Managed Apple IDとMicrosoft Azure Active Directoryの統合機能はすでに使用可能です。

詳しい内容については「Apple Business Manager/Apple School Managerの設定」の記事をご確認ください。

Apple IDの役割

Apple IDは、Apple社のサービスを利用するのに必要なアカウントおよびユーザーを一意に特定するためのIDです。

Apple IDを作成することで、

  • App Store
  • Apple Developer Program
  • Apple Music
  • Apple Store
  • iCloud
  • iTunes

など、さまざまなApple社が提供するサービスを使用できます。

組織におけるApple IDに関する課題

Apple IDの作成には、受信可能なメールアドレスとパスワードが必要です。 更に追加として、秘密の質問、SMS認証用の電話番号またはiOS/macOSが動作する端末が必要です。

このような制約の中、組織において、個人で使用するApple IDと同様にApple IDを作成すると、いくつかの課題が起こる可能性があります。

以下に例を挙げます。

  1. さまざまなサービスに紐付いているが故、退職後など利用の必要がなくなった場合もそれらの接続・操作権限を持ってしまう
    • つまり、適切なアカウントの棚卸しが難しい
  2. パスワードや秘密の質問の紛失やSMS認証の受け取りができなくなり、アカウントの変更、最悪の場合使用ができなくなる
    • つまり、統合的なアカウントマネジメントができない
  3. App StoreのアプリケーションやiBooks Storeの本などのライセンスが人数分買い切りになってしまう
    • つまり、統合的なライセンス管理ができない

これらは組織においてしばしば問題となります。

また、2019年2月からApple Developer Programの利用者は、SMS認証(2ステップ確認)または信頼できる電話番号を担保とする端末による認証(2ファクタ認証)が必須となりました。 iOSアプリケーションの配布のためにApple Developer Programに加入している組織が多い現在、これをきっかけにApple IDを適切に管理をしていきたいという要望が増えてきている印象です。

App Storeの規約について

App Storeアプリケーションの規約については注意すべき事項があります。 App Storeのエンドユーザー向け規約であるLICENSED APPLICATION END USER LICENSE AGREEMENTの「ライセンスの範囲」の項目には以下のように記されています。
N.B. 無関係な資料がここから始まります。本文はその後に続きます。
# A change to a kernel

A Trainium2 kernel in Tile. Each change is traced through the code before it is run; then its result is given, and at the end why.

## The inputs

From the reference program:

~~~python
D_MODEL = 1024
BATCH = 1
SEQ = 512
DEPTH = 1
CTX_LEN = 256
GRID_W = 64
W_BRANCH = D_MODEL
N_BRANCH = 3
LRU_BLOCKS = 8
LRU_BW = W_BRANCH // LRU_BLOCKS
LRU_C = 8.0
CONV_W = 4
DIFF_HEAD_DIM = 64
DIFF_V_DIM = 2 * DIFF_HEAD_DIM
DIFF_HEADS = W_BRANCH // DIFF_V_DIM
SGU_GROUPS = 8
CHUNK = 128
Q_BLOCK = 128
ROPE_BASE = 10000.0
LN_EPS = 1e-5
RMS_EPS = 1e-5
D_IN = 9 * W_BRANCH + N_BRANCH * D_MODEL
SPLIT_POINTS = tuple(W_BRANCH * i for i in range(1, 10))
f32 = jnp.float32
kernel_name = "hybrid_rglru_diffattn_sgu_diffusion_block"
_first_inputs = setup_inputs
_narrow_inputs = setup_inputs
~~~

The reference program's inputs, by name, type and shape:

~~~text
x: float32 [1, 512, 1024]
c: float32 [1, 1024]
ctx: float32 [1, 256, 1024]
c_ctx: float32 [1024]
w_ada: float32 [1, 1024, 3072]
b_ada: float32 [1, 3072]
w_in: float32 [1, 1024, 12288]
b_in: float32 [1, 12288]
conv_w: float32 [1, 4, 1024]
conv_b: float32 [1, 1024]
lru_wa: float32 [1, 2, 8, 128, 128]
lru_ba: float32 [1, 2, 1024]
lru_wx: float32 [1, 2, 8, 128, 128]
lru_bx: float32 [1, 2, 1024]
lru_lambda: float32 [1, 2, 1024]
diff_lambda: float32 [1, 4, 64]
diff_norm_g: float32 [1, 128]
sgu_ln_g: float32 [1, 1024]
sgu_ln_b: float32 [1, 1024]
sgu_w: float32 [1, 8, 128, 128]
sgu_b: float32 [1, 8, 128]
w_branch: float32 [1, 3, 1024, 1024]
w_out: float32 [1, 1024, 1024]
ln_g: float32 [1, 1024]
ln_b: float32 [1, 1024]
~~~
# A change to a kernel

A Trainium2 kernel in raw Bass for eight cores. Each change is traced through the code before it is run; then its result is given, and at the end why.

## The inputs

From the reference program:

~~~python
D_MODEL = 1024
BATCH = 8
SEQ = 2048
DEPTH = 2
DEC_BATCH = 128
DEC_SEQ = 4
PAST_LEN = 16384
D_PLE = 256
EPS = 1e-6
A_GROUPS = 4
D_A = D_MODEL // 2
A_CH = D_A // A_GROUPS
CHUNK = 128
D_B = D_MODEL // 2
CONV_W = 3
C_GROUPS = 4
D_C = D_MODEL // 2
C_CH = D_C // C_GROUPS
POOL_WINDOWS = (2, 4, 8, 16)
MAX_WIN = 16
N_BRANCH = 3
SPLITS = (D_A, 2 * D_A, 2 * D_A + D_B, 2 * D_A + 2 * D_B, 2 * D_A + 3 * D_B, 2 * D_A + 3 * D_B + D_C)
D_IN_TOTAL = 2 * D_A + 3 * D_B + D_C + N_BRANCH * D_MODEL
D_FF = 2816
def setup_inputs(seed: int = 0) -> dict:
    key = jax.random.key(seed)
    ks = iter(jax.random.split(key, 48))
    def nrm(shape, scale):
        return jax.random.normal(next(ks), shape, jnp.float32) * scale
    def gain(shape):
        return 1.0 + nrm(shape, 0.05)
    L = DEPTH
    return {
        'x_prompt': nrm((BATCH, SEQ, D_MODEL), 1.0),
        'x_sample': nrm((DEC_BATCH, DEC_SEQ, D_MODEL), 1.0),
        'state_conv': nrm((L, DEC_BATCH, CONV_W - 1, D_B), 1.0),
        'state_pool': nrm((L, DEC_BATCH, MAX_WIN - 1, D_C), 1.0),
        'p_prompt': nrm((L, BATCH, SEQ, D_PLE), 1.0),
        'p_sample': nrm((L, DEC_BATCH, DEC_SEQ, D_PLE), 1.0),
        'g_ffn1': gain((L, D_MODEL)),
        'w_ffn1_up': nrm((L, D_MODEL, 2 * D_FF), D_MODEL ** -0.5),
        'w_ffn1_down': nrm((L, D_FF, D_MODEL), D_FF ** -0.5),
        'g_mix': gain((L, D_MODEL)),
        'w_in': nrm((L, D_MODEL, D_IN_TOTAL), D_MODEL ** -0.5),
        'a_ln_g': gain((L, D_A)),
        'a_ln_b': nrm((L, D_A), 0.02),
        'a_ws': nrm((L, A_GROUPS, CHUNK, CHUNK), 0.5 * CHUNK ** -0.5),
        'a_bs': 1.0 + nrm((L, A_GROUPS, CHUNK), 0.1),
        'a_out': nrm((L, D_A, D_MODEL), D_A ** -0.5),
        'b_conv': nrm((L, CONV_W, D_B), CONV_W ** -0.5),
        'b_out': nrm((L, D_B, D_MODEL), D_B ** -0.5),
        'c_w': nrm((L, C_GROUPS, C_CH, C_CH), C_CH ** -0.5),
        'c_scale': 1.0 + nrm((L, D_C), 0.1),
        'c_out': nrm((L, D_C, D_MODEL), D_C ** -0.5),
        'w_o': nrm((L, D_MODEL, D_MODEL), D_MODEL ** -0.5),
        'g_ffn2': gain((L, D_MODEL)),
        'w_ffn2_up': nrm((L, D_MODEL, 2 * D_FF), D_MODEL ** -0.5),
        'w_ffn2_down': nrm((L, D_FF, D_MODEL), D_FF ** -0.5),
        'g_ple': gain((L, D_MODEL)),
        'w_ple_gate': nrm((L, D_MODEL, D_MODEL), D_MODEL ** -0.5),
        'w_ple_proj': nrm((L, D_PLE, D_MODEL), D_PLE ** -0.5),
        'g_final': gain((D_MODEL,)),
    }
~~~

This license does not allow you to use the Licensed Application on any Apple Device that you do not own or control, and except as provided in the Usage Rules, you may not distribute or make the Licensed Application available over a network where it could be used by multiple devices at the same time.

ここでポイントとなるのが、個人で所有または管理していない端末でのApp Storeのアプリケーション(無料/有料問わず)の使用は規約違反の可能性があるということです。

組織においてはしばしば、組織が貸与するmacOSやiOSの端末が使用されます。 これらの端末上で通常のApple IDを使用してApp Storeを使用する場合、「ライセンスの範囲」と照らし合わせてみると、 通常のApple IDを使用してStoreのアプリケーションを使用することは規約違反になりうる と解釈できます。

規約に準拠していない運用は、教育や企業、法人としてあるべき姿ではないため、このような運用は見直す必要があります。

代替手段としては、Apple製品を会社として導入するための準備をした話でも言及しました Volume Purchase Program を使用すると、Apple社の規約に沿った形でApp Storeのアプリケーションを使用できます。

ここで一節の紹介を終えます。